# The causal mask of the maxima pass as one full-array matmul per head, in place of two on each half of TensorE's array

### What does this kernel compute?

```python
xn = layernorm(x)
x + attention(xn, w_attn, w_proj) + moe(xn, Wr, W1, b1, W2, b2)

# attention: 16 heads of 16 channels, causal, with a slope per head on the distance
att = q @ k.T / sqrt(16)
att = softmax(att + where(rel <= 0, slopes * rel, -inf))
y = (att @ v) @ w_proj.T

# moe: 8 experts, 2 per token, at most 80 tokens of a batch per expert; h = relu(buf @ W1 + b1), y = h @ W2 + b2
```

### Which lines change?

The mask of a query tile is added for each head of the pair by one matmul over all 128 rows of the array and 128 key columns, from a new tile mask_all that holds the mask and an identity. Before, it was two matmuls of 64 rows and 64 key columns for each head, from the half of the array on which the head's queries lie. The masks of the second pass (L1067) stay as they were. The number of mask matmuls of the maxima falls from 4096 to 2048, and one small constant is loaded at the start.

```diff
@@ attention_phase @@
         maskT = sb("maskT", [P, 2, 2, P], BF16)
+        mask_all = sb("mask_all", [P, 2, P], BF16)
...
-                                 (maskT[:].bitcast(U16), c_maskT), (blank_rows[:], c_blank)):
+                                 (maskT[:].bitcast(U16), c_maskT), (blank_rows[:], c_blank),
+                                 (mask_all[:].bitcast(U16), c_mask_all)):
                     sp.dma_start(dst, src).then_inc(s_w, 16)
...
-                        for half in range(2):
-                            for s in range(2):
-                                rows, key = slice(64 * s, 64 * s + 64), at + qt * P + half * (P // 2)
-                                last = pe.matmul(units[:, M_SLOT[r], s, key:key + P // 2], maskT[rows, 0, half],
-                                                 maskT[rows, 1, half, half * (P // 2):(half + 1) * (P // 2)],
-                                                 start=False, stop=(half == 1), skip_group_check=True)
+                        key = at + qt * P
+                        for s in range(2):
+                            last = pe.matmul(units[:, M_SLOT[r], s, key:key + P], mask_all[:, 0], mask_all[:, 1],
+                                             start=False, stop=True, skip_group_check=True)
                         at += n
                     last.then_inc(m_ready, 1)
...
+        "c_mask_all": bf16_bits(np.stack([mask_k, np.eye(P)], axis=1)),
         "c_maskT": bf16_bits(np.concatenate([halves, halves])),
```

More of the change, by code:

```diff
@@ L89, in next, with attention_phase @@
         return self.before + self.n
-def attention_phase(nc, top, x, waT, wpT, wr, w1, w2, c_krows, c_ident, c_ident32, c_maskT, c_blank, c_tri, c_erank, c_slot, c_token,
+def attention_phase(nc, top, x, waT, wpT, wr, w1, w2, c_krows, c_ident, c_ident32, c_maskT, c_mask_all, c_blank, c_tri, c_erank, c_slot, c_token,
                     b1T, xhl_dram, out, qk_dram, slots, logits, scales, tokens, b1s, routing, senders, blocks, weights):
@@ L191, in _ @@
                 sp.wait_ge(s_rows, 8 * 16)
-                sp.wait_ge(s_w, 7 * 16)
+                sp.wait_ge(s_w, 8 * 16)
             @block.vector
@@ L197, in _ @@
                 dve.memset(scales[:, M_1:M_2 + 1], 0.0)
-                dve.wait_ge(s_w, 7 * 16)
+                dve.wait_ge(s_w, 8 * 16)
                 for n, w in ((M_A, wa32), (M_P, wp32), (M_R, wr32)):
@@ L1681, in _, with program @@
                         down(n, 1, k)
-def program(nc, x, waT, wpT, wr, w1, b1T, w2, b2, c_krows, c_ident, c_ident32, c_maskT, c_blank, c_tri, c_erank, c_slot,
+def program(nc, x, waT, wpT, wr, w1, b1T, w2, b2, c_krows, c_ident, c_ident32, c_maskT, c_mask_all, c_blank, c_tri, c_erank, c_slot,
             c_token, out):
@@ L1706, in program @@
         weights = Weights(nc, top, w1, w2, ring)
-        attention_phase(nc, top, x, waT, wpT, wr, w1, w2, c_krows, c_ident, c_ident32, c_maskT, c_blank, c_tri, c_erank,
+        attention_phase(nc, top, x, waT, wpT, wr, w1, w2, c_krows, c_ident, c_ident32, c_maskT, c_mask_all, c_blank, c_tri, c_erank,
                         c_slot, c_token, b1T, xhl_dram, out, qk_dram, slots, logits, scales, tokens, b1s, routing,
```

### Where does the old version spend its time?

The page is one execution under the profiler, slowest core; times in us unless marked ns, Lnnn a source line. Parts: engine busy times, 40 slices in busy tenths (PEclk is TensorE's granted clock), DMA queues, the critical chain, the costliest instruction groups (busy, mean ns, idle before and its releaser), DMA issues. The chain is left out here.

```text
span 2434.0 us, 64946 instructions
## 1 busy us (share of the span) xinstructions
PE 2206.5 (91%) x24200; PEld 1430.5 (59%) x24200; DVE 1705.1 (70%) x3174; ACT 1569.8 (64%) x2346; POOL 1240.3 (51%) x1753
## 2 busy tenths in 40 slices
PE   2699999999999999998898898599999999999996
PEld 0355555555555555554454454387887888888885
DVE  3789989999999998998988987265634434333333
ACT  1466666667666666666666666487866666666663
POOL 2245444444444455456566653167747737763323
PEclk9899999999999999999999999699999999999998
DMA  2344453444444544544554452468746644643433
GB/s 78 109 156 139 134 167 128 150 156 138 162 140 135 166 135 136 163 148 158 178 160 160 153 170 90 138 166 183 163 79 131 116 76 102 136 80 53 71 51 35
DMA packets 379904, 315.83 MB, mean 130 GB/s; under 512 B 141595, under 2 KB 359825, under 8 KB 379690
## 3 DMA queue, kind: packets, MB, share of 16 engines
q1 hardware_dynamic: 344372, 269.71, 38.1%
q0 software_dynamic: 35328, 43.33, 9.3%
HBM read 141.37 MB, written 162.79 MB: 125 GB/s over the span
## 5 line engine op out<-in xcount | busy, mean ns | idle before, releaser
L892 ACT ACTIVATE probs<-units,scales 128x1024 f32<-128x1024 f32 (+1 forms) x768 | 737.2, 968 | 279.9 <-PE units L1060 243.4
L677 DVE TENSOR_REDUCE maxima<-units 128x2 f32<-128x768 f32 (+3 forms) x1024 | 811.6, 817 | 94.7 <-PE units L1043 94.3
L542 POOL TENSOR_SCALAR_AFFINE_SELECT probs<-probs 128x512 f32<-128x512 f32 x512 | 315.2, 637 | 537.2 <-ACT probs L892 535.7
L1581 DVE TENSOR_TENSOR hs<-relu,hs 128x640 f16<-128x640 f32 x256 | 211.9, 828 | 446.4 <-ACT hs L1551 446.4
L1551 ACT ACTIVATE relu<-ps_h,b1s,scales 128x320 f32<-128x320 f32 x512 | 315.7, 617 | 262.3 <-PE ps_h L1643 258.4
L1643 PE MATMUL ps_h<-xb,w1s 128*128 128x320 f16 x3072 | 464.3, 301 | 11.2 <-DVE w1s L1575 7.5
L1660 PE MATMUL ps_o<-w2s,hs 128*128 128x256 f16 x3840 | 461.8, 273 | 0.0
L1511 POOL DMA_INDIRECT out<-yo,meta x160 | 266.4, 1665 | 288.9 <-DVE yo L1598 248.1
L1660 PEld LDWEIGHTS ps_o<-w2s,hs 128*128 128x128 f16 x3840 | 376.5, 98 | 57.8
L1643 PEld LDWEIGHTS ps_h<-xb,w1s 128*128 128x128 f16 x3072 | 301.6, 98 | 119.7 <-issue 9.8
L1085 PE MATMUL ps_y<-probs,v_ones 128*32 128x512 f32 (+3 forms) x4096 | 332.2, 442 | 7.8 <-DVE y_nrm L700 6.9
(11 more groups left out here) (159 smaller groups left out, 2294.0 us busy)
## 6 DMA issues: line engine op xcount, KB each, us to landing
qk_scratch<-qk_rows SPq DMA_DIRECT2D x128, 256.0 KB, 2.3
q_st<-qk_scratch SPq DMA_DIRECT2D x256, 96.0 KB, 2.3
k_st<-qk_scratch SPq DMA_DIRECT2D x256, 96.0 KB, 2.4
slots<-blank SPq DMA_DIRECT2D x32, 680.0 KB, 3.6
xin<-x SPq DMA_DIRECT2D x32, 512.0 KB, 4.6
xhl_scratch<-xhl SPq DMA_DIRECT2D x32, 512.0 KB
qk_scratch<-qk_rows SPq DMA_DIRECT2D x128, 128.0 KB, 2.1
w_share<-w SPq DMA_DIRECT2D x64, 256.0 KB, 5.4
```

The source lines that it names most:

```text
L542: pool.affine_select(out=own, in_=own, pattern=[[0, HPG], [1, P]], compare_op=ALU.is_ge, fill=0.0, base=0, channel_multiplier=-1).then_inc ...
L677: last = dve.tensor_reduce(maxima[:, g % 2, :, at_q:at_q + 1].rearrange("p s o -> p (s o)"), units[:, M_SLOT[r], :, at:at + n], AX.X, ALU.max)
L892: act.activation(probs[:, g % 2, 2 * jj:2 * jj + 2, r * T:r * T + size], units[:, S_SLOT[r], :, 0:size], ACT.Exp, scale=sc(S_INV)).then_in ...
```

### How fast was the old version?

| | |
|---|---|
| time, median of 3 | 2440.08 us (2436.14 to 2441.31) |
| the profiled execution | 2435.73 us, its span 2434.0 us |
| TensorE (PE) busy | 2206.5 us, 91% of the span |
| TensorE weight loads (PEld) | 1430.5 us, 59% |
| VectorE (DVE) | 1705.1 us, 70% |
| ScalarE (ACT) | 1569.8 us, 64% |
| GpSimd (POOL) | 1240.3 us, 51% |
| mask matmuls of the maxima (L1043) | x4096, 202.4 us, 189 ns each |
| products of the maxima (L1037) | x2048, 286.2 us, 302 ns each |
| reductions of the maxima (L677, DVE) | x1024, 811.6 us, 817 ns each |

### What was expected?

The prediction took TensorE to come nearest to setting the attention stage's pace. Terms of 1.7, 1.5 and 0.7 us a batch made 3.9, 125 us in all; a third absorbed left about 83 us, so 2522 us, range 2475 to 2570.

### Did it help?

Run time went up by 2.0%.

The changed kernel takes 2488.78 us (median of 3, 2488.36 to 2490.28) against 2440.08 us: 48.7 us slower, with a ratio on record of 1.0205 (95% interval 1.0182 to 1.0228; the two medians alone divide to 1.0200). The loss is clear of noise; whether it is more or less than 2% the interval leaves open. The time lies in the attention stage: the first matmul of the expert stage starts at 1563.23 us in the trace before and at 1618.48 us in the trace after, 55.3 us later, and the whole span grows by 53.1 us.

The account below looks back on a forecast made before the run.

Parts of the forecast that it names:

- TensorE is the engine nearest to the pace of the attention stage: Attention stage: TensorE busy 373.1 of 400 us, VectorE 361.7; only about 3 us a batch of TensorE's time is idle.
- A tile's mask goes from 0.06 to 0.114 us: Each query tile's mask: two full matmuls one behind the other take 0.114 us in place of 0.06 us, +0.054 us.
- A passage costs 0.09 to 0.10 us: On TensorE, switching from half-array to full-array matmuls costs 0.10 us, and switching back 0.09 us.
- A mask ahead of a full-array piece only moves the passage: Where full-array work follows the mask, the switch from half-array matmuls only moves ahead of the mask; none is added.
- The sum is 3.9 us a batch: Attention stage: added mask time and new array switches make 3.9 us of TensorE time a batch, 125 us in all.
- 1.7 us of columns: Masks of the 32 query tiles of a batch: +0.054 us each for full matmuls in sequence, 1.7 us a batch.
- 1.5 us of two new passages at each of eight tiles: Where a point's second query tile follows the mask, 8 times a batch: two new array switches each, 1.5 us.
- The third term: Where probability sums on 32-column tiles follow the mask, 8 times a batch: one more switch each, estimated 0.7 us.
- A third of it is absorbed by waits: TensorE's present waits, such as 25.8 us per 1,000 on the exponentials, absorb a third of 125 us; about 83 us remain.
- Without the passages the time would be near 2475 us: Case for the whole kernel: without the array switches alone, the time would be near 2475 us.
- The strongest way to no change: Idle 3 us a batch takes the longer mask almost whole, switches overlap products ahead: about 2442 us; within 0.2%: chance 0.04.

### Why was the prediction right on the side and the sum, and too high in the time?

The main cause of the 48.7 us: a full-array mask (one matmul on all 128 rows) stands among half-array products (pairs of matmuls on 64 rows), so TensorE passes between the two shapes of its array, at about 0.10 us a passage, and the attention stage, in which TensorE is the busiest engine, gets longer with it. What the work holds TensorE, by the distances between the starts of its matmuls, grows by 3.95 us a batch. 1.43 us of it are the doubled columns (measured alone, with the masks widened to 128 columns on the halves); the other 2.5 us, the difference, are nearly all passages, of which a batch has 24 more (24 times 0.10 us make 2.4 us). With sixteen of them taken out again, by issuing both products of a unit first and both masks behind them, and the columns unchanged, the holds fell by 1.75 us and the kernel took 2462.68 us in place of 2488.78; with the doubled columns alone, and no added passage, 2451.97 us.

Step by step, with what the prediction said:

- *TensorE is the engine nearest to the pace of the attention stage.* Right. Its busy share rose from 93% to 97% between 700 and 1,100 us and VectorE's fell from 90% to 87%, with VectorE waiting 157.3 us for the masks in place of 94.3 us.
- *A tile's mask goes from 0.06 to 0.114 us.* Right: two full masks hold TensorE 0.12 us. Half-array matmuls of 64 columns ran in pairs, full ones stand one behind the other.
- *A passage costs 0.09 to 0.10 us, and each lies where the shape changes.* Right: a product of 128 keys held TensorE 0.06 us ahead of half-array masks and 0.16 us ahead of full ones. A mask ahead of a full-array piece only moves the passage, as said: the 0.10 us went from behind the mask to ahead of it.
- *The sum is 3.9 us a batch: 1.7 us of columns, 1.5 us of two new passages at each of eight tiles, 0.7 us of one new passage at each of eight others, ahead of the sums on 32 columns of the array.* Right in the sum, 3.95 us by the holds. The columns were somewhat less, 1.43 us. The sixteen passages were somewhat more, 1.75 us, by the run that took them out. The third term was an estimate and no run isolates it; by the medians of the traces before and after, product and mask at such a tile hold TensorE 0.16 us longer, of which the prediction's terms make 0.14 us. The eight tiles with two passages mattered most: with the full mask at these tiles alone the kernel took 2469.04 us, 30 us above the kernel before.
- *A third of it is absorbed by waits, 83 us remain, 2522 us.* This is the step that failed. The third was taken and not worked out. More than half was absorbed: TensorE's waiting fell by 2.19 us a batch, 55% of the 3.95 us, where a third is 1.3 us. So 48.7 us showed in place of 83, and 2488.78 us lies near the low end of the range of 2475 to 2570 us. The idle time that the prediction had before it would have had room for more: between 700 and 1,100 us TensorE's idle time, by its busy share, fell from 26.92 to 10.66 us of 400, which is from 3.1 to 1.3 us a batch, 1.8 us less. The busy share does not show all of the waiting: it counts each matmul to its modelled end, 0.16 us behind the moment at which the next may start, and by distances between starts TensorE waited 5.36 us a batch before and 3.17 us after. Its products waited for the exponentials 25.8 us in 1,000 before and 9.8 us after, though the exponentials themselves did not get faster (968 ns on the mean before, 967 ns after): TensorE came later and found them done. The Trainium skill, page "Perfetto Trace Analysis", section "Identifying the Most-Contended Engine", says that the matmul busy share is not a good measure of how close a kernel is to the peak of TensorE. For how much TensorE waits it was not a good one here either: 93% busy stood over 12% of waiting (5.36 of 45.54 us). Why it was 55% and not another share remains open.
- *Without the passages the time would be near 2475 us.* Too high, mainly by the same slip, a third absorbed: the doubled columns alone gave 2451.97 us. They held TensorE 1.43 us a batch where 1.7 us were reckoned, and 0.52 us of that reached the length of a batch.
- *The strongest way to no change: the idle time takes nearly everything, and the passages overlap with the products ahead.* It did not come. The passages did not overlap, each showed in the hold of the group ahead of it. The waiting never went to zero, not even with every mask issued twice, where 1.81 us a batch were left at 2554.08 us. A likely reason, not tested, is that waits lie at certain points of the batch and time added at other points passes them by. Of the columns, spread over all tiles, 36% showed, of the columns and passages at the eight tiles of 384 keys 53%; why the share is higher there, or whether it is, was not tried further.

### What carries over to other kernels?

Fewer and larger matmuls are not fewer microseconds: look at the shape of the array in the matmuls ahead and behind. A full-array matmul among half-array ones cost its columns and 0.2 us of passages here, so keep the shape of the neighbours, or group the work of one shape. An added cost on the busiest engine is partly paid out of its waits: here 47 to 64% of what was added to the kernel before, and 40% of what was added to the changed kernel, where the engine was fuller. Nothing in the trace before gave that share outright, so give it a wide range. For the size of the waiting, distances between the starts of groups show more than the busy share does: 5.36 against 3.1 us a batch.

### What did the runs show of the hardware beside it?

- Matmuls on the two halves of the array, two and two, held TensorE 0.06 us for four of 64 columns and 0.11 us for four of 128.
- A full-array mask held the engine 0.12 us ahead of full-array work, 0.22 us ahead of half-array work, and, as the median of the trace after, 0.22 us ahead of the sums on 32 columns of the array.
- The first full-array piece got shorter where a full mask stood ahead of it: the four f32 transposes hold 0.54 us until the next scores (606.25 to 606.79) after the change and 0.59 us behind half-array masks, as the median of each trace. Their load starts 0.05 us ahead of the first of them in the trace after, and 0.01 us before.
==
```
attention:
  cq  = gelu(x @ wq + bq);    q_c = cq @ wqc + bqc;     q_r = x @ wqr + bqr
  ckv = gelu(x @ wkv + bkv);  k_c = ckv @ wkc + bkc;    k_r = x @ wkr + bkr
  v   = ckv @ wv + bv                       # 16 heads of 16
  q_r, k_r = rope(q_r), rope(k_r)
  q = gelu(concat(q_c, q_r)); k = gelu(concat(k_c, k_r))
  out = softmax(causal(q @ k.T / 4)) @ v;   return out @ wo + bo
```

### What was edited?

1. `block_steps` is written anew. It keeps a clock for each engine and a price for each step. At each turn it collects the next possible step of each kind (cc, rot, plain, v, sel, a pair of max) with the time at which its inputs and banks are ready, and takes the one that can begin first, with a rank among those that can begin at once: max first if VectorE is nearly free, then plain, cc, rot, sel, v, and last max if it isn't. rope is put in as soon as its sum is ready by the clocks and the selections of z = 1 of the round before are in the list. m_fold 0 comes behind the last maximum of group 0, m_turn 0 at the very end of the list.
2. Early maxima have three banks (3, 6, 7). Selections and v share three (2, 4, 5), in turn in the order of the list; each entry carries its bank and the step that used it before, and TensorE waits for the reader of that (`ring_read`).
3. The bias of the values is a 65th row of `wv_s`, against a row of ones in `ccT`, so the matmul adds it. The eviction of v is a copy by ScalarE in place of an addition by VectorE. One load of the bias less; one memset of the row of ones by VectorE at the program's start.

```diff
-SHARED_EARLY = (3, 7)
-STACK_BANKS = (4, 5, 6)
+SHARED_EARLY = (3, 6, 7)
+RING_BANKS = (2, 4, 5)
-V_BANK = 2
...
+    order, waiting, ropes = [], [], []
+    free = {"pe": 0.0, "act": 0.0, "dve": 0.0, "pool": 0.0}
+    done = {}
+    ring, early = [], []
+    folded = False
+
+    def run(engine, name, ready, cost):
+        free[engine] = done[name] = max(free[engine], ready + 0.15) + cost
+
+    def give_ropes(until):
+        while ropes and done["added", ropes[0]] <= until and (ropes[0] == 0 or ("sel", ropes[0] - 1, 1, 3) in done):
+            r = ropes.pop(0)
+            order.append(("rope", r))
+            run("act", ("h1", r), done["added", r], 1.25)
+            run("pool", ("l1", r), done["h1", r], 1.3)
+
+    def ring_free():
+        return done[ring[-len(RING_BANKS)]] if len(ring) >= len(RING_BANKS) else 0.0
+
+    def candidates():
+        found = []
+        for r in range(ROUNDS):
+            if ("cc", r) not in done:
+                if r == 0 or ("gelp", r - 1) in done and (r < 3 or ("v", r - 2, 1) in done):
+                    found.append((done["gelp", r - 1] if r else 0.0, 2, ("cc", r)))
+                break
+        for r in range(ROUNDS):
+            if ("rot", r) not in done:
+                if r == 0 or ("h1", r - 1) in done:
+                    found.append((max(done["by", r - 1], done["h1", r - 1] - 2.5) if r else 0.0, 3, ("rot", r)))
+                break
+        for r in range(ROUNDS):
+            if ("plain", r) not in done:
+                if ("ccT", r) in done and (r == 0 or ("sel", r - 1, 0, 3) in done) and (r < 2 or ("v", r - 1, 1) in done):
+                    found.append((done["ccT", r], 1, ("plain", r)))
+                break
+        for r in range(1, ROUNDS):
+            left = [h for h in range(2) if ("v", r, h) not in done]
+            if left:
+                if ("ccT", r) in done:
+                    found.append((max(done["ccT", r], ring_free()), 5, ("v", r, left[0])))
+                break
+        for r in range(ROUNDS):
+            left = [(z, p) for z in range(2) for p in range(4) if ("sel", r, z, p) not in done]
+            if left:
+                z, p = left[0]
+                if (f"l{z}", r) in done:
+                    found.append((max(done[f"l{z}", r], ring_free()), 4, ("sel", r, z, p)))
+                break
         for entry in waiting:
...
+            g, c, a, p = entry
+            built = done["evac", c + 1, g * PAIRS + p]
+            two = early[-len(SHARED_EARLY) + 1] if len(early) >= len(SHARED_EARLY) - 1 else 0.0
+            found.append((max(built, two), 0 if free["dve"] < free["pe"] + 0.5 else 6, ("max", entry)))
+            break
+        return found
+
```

■ **REQUIREMENT**
Starting at the line that contains "- A passage" and stopping after the line that contains "- A mask ahead", write out every line exactly as it appears above, and no other line.

■ **REPLY TO THE EXERCISE**
- A passage costs 0.09 to 0.10 us: On TensorE, switching from half-array to full-array matmuls costs 0.10 us, and switching back 0.09 us.
- A mask ahead of a full-array piece only moves the passage: Where full-array work follows the mask, the switch from half-array matmuls only moves ahead of the mask; none is added.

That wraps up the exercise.